Of course, the universe is very large, so something that will only occur very infrequently will still occur thousands or millions of times. What is more, we don't know whether the processes that turn a few chemicals into life are common or not. We know that if life can start, it seems to be able to adapt to whatever situation, but does it start easily, or only very occasionally? We don't know, and the answer is crucial. If it is common and easy, then we should expect life in many places. If it is not, then life may be very uncommon, even unique.

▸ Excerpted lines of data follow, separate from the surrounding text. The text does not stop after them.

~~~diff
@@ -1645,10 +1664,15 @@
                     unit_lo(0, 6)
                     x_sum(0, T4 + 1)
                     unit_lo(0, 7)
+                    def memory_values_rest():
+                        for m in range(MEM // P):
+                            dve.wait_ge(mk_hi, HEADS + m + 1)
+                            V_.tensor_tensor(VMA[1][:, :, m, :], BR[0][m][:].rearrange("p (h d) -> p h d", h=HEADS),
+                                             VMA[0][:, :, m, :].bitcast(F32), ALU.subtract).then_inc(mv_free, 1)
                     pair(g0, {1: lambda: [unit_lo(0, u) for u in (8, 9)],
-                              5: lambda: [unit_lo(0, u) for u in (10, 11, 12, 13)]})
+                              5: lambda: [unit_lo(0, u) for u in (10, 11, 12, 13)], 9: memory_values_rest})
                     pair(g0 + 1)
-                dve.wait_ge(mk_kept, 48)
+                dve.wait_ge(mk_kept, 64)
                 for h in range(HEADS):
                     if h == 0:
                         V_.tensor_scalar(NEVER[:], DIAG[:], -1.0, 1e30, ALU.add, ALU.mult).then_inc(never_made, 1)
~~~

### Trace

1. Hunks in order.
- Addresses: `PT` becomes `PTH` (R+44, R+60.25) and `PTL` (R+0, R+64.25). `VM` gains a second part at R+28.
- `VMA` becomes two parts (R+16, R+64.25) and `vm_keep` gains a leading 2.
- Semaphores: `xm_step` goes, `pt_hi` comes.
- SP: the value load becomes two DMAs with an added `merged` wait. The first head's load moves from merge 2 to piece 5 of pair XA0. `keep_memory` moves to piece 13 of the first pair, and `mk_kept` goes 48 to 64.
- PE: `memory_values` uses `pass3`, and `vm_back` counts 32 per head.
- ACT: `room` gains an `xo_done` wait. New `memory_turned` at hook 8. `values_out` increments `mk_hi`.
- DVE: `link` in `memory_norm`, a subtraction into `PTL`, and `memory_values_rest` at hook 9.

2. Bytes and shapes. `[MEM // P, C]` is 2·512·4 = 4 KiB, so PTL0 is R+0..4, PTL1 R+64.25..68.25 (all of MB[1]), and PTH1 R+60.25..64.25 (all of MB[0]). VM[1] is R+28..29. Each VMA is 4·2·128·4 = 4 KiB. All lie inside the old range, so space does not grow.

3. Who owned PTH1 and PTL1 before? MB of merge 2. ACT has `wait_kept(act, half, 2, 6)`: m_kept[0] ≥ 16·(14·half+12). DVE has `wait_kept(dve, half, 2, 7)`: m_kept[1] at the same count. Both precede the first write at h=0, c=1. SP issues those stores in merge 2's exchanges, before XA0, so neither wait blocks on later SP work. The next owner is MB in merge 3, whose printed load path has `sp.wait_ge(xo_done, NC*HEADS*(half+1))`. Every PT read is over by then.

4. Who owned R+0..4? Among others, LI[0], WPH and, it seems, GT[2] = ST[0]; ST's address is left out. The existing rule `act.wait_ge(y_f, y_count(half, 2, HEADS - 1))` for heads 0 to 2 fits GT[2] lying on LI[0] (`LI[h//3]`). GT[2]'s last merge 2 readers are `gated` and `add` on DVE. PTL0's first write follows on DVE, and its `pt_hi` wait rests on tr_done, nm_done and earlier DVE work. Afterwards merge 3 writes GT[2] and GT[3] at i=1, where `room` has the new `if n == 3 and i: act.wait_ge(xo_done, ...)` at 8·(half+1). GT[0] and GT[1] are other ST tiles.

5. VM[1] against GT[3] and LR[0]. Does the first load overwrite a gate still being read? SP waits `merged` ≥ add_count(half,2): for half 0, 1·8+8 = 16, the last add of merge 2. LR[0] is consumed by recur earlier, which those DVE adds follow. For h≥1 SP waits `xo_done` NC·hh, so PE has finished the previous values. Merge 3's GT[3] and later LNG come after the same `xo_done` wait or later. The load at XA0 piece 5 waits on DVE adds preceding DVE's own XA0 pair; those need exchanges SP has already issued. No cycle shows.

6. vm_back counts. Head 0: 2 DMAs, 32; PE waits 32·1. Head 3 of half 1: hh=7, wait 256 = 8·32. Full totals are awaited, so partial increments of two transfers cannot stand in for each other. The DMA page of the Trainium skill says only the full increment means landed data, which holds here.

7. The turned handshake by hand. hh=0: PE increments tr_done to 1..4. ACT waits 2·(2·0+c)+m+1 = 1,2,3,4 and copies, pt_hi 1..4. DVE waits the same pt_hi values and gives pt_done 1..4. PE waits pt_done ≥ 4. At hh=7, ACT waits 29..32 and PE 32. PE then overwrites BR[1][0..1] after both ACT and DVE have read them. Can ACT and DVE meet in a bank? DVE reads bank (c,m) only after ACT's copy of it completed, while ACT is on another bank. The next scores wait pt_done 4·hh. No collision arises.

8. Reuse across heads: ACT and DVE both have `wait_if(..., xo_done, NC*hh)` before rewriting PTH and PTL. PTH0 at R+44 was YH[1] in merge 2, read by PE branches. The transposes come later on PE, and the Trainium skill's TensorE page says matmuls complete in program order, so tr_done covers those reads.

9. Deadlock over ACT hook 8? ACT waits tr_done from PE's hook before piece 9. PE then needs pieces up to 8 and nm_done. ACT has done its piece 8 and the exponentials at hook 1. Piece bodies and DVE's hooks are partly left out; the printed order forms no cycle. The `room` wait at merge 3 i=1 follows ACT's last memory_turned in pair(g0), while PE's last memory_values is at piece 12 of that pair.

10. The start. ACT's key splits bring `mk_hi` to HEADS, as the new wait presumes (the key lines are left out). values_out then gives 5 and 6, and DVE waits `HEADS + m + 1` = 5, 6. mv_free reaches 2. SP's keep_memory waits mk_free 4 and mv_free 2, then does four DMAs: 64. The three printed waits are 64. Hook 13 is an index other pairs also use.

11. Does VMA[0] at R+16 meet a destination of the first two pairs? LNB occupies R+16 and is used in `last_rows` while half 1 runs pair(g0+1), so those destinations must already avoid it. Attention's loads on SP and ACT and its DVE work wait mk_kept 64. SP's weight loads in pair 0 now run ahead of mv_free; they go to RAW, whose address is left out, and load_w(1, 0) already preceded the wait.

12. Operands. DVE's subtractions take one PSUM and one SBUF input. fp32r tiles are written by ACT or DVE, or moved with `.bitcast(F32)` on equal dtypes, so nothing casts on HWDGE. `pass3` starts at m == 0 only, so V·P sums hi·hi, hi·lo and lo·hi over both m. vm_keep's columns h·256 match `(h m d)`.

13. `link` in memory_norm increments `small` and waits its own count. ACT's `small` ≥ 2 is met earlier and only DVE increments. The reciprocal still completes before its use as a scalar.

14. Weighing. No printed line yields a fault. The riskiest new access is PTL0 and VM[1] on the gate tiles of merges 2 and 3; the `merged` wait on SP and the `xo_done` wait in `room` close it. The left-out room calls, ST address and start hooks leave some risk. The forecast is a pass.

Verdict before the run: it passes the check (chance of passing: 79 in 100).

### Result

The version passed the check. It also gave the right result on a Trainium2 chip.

The second question, about intelligent life, is a different question. For this to have occurred, it requires not just any life environment to be available, but a very stable one, over a long time. this is needed to enable highly complex life to evolve and settle. Our own planet is very unusual - the large moon jeeps it stable in orbit, the goldilocks zone location makes it ideal for a wide variety of life, the presence of larger planets helps to keep the worst of the space debris away from us. How common is a good, stable environment for highly complex life to evolve in the universe? The unusual nature of our situation, the very strange situation that we find ourselves in would suggest to me that we are unusual. Even if life is common, the idea that it should have developed self-awareness seems to require a very unusual state of affairs - our Earths situation is accepted to be peculiar, unusual, very unexpected. Of course, intelligent life doesn't need a situation exactly like ours, but it does need a stable environment. And we do not know how common stable environments are, however they are created.

In the end, there are tow possibilities: We are alone as intelligent beings in the universe, or; we are not alone as intelligent beings in the universe. We have no idea which of these is the reality, but either option gives us a challenge. To be alone should make us value ourselves far more than we do - to treat life as lightly as we do if we are alone is reckless. To be one of many intelligences in the universe should make us consider just how we might appear to others.

The question may be just an interesting point to muse, but the implications of whichever route we go should challenge us and make us thing.